LLM-Assisted Pseudo-Relevance Feedback
David Otero, Javier Parapar

TL;DR
This paper introduces a hybrid pseudo-relevance feedback method that uses an LLM-based filtering step to improve query expansion in information retrieval, reducing noise and enhancing relevance.
Contribution
It proposes a novel approach combining classical PRF with LLM filtering to enhance robustness and interpretability in query expansion.
Findings
Improved retrieval performance over baseline methods.
Effective reduction of noisy or tangential content in top-ranked documents.

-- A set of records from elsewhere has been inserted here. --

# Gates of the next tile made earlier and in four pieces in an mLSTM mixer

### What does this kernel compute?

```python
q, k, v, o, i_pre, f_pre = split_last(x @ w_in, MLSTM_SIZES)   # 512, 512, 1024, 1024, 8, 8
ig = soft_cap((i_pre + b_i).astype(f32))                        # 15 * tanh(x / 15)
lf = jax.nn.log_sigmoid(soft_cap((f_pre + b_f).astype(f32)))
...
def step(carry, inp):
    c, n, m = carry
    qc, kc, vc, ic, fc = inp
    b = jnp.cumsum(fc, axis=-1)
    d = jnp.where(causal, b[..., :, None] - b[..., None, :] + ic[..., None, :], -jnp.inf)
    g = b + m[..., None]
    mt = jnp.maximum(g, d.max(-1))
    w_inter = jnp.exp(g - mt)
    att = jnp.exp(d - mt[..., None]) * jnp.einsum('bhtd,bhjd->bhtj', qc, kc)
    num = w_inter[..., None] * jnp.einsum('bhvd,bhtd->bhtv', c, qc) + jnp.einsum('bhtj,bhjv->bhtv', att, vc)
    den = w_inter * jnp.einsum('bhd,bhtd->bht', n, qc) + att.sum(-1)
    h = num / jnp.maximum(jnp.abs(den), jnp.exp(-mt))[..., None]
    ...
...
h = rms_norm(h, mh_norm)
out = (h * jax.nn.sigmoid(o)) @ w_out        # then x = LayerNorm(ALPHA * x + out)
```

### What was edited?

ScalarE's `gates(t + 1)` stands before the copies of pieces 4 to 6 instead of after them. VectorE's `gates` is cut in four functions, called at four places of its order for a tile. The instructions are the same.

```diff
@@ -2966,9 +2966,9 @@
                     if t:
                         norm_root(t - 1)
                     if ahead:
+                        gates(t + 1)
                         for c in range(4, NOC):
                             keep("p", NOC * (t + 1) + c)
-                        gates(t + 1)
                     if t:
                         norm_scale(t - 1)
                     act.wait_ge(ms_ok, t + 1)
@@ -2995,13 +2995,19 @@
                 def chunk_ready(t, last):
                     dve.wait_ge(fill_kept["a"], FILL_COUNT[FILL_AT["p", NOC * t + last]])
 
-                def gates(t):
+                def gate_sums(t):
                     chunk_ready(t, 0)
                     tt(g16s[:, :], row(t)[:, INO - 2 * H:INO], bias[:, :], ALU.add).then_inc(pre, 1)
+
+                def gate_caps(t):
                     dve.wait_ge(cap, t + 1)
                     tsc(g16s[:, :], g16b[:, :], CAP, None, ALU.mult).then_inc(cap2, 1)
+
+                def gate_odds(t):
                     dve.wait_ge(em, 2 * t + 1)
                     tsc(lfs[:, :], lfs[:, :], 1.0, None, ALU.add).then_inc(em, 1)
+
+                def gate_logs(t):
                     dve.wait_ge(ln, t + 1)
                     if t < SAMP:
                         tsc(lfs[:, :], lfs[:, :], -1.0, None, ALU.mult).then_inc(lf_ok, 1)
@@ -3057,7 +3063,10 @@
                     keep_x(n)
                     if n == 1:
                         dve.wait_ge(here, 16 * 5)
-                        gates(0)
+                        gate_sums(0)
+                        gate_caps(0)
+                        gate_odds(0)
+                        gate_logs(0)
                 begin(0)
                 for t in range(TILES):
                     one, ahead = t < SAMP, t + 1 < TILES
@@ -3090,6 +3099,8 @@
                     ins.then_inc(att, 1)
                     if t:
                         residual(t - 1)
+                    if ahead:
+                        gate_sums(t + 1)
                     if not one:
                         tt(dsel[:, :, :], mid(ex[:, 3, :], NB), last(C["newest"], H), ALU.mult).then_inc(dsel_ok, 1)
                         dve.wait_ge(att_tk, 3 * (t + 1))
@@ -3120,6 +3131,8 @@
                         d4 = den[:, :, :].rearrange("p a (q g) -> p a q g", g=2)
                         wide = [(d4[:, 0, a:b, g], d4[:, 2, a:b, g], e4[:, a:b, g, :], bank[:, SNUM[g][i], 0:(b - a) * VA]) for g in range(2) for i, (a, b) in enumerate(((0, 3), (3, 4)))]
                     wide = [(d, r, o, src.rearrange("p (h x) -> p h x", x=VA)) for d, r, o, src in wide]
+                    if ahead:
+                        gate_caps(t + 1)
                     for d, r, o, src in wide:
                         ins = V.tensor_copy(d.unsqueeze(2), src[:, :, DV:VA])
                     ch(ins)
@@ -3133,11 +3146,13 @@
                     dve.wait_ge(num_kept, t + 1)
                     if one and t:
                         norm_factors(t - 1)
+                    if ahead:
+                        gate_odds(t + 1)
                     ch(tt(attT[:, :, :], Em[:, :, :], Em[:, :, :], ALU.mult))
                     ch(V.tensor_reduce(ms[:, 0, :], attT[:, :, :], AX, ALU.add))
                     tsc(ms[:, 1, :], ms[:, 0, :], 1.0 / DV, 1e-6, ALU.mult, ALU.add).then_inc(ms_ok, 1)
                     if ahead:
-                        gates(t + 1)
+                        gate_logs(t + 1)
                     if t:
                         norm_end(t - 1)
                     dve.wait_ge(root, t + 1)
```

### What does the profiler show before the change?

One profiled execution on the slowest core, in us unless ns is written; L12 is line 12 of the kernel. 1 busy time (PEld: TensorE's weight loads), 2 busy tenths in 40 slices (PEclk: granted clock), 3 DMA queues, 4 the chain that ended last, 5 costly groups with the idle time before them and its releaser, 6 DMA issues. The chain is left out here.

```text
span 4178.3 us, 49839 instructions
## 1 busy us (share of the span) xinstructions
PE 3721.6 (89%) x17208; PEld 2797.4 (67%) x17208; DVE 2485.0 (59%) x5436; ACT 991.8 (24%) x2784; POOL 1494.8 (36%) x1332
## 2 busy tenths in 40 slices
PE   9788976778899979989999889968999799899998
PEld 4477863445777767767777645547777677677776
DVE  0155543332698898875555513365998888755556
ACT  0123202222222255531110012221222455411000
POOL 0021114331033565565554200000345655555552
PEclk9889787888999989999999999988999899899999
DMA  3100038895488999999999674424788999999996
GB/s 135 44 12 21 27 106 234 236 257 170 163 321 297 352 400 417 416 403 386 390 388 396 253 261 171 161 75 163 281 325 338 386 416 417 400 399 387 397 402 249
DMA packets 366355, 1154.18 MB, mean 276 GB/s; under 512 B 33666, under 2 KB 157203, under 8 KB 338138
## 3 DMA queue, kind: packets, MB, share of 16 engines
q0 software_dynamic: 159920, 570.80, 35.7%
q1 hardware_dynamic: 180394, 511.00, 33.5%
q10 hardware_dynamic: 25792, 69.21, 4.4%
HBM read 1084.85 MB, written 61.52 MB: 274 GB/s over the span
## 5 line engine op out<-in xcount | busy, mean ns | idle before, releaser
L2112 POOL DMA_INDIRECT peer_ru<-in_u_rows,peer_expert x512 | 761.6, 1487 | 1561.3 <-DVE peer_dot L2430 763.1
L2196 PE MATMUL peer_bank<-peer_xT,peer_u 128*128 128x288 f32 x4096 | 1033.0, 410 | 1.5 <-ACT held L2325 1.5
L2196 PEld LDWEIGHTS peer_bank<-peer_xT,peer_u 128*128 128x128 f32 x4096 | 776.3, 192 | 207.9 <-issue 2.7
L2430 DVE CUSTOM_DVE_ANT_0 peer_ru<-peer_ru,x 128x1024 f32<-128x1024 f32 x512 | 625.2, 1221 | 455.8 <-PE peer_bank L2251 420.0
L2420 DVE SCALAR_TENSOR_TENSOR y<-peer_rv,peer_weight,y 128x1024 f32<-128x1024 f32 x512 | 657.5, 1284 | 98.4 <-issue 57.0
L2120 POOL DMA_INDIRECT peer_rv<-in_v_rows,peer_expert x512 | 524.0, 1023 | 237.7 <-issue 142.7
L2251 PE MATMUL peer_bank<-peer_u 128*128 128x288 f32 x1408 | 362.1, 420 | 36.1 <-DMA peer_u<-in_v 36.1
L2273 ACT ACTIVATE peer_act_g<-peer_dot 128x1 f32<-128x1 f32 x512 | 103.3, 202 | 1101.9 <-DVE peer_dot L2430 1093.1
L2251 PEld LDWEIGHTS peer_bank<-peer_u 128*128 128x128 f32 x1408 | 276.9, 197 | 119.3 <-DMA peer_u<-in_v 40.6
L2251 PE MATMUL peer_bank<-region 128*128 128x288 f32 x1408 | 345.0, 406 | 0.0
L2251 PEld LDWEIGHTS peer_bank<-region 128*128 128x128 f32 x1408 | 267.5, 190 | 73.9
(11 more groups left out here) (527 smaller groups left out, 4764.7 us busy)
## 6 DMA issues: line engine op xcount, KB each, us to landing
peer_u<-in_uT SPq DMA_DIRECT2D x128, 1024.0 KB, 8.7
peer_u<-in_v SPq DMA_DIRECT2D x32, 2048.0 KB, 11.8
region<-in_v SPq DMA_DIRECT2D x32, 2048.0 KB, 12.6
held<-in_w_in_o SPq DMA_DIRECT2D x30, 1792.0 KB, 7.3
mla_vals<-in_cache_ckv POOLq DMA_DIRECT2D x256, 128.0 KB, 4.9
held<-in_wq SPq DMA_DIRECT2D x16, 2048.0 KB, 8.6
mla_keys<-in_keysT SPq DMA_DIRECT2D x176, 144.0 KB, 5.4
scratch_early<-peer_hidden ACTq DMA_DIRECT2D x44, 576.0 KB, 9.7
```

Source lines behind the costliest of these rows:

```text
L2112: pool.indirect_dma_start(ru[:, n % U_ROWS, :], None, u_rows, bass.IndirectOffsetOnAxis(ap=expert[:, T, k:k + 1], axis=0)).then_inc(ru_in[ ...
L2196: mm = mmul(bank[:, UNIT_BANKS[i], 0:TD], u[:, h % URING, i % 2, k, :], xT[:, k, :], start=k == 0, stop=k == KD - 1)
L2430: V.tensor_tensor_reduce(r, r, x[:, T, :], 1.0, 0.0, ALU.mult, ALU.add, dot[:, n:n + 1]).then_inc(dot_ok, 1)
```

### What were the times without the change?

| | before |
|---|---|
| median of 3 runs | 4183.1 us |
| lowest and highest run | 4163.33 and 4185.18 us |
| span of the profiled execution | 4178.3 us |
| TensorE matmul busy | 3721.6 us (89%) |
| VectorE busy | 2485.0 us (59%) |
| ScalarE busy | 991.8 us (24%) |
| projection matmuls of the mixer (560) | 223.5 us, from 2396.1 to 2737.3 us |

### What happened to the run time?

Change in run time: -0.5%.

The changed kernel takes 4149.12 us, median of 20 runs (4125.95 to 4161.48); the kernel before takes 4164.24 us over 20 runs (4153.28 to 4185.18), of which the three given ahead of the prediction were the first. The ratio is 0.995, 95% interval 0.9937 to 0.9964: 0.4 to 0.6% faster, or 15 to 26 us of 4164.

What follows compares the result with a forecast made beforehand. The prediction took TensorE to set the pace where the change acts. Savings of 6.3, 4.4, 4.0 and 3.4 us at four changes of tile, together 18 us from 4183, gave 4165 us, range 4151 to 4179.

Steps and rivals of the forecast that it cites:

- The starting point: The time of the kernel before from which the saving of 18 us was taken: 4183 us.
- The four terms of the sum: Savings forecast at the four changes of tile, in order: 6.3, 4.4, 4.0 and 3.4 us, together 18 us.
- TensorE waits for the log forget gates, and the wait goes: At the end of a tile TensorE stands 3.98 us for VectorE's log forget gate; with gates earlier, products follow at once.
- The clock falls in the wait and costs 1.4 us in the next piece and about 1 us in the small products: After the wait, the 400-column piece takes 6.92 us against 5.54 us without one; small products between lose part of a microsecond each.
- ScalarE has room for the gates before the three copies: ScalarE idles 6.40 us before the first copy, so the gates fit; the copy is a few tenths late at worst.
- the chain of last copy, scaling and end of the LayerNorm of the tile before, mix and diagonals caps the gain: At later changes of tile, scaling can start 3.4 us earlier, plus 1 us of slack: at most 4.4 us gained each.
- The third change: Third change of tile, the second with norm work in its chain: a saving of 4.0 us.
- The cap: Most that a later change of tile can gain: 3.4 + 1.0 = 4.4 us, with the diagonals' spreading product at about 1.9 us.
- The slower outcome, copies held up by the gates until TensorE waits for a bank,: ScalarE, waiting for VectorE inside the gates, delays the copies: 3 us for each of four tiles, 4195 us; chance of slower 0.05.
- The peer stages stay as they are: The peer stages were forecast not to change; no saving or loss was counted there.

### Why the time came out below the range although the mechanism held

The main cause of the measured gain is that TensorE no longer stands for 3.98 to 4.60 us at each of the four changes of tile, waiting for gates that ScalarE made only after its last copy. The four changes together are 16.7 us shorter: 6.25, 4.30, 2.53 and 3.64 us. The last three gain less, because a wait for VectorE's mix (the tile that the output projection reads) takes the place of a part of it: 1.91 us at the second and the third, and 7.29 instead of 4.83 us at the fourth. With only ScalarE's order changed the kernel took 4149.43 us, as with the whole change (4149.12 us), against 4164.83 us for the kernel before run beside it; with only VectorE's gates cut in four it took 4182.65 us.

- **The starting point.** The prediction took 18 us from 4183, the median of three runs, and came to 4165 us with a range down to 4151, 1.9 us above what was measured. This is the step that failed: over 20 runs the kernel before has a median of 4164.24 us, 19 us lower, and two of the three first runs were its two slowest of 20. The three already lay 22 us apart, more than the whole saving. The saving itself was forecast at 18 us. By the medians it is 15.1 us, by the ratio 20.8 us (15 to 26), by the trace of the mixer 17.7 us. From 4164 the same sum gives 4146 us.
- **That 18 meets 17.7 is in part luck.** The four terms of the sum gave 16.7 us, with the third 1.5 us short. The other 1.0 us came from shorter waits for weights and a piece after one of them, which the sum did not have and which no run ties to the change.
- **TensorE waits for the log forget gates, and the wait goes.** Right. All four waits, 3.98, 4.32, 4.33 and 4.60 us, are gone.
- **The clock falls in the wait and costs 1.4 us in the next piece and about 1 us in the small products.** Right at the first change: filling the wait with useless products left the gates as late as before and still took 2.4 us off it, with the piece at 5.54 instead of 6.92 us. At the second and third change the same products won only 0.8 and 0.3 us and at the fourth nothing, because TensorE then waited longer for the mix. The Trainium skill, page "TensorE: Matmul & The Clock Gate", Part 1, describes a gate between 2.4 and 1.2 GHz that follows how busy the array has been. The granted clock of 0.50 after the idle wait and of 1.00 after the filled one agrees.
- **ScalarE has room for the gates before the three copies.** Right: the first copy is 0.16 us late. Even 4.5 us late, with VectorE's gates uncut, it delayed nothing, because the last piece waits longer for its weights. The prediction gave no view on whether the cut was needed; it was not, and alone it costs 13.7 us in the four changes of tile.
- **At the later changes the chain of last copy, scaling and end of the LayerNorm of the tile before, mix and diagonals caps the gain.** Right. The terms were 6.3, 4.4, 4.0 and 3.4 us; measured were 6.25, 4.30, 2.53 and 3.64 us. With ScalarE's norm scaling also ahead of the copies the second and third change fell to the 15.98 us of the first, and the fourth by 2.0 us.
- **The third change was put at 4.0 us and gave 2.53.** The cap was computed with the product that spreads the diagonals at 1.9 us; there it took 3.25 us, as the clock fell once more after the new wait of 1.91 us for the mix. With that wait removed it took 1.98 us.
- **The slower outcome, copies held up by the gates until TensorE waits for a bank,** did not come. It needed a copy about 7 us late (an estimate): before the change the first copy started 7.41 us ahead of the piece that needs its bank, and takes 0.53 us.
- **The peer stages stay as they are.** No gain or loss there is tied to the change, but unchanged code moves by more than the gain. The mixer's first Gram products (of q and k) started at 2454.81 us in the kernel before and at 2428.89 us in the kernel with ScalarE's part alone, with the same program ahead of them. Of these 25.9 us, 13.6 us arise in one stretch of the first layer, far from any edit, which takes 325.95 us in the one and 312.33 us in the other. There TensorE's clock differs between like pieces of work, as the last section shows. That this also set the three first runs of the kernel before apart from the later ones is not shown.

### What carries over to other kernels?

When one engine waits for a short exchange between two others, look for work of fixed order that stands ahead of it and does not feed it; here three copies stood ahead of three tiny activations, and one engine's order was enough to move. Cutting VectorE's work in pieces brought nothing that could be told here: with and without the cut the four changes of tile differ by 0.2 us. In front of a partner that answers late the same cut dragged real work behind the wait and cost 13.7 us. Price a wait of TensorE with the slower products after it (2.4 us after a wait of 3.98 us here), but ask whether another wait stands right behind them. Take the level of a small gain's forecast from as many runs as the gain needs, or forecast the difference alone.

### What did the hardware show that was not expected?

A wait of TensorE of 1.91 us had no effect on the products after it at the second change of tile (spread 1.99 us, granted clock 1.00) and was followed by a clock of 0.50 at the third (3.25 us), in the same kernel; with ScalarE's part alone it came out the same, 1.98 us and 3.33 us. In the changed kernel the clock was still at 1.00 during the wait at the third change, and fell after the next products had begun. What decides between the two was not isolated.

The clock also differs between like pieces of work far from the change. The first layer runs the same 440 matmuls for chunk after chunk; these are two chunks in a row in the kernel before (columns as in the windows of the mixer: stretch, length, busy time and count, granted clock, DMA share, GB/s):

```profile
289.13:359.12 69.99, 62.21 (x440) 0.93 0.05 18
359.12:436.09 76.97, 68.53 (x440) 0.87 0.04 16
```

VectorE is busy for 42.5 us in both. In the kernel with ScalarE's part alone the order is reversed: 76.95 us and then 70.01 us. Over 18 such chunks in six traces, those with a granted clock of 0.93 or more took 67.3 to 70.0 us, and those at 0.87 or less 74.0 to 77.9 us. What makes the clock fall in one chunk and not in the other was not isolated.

Demonstrated across multiple datasets and metrics.
Abstract
Query expansion is a long-standing technique to mitigate vocabulary mismatch in ad hoc Information Retrieval. Pseudo-relevance feedback methods, such as RM3, estimate an expanded query model from the top-ranked documents, but remain vulnerable to topic drift when early results include noisy or tangential content. Recent approaches instead prompt Large Language Models to generate synthetic expansions or query variants. While effective, these methods risk hallucinations and misalignment with collection-specific terminology. We propose a hybrid alternative that preserves the robustness and interpretability of classical PRF while leveraging LLM semantic judgement. Our method inserts an LLM-based filtering stage prior to RM3 estimation: the LLM judges the documents in the initial top- ranking, and RM3 is computed only over those accepted as relevant. This simple intervention improves over…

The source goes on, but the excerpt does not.